Covid-19, hastalıktan daha az etkilendiği düşünülen gençlerde bile nöbet, inme, geçici felç gibi durumlara sebep olabilir. Covid-19’un, Parkinson ve Alzheimer hastalığı gibi sinir sistemini tutan hastalıkların oluşma ihtimalini artırabileceği yönünde görüşler mevcuttur.

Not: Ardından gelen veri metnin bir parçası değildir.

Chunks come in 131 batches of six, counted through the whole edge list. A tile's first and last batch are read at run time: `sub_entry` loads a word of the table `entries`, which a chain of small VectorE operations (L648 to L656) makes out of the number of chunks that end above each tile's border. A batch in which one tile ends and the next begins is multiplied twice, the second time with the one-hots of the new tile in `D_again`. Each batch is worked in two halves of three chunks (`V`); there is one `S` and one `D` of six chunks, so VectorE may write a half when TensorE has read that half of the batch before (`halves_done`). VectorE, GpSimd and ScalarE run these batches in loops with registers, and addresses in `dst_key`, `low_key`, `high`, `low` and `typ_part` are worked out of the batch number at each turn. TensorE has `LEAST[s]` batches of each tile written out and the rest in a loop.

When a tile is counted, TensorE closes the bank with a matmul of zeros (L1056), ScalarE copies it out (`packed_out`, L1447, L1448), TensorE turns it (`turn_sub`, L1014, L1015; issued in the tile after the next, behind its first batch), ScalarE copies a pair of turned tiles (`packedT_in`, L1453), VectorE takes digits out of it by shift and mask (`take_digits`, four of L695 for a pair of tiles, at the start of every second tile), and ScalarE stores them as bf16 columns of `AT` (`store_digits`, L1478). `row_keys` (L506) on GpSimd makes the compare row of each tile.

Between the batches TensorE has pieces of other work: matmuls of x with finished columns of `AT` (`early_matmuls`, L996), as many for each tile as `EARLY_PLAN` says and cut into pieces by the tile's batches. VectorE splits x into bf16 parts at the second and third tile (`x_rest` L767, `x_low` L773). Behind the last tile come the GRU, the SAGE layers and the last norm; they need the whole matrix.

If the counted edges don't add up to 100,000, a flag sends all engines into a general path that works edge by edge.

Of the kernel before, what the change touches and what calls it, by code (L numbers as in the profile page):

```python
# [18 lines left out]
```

Covid- 19 hastalığı, kanın daha kolay pıhtılaşır hale gelmesine neden olabilir. Bu durumda, kan içerisinde oluşan pıhtılar; küçük kılcal damarlara giderek tıkanmaya yol açabilir.

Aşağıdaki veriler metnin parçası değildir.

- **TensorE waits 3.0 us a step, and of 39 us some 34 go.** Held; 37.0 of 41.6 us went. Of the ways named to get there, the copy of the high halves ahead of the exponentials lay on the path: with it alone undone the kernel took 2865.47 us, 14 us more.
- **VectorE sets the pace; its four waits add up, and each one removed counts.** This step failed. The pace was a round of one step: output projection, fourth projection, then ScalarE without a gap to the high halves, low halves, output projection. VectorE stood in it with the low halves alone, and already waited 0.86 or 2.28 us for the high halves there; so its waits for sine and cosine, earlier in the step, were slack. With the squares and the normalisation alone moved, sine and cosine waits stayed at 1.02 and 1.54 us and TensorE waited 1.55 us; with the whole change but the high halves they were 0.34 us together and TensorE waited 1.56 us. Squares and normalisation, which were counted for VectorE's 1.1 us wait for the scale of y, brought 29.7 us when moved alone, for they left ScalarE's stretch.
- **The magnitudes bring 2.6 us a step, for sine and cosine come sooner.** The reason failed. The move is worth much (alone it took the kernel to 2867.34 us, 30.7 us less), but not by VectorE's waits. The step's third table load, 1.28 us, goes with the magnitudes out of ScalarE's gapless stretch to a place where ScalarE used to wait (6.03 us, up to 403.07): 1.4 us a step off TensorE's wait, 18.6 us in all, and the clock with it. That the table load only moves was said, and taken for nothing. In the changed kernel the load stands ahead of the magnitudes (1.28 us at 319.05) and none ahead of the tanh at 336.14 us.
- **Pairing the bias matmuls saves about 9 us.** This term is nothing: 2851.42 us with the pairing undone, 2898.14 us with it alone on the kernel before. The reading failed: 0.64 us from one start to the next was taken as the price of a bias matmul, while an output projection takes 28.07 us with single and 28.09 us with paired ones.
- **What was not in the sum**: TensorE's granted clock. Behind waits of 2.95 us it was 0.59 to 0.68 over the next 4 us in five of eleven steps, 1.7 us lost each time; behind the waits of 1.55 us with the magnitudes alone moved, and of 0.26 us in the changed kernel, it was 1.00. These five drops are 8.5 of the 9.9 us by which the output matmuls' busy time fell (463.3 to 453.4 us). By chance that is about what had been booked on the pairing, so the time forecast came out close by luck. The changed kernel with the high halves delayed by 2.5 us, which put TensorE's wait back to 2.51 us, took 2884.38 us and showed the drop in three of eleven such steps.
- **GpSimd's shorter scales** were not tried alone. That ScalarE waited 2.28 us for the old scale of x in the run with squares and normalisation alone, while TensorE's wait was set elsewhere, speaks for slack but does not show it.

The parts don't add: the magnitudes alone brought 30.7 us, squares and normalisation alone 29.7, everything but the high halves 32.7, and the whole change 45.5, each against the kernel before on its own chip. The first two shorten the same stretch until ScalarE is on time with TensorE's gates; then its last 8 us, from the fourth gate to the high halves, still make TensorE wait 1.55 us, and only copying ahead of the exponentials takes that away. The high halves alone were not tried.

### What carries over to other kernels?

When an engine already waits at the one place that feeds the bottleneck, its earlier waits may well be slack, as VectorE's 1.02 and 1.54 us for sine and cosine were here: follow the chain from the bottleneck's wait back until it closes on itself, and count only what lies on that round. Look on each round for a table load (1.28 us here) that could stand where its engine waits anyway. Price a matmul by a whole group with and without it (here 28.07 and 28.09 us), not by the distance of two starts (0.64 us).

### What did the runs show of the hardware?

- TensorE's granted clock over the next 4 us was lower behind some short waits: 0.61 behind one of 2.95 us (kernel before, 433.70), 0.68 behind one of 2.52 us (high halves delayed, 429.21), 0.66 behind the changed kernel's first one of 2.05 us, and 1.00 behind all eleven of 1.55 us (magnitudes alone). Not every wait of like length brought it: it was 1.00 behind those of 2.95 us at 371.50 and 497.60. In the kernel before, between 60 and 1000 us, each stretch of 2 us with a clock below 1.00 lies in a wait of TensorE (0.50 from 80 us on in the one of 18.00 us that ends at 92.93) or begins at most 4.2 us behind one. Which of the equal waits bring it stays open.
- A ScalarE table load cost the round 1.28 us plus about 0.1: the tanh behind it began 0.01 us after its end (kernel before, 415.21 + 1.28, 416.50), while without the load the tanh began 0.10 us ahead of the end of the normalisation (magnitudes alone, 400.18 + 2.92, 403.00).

Covid-19’un bu etkisi uzun vadede karaciğer, böbrek gibi organlarda hasar meydana getirir. Şiddetli semptomları olan Covid-19 hastalarının uzun süre boyunca yoğun bakım ünitelerinde tedavi edilmesi gerekebilir. Tedavisi tamamlanıp koronavirüsü yenen hastalarda, uzun süre izole kalmaya bağlı psikiyatrik sorunlar görülebilir. Travma sonrası stres bozukluğu, anksiyete, depresyon bu hastalarda görülebilecek problemlerdir’ diye konuştu.
Dr. Uzun, sözlerini şöyle tamamladı: ‘Covid-19 yeni ortaya çıkan bir hastalık olduğundan uzun dönem etkileri ile ilgili henüz yeterince bilgi bulunmamaktadır.
Ancak bilim insanları, dünyanın dört bir yanından gelen olgular, veri setleri ve çalışmalarla çeşitli öngörülerde bulunmaktadırlar. Tüm bu çalışmalar sonucunda hastalığın en sık görülen uzun dönem etkisinin akciğerler üzerinde olduğunu belirtmektedir. Covid-19 hastalarının özellikle akciğer sağlığı açısından dikkatle tedavi ve takip edilmesi önerilir’.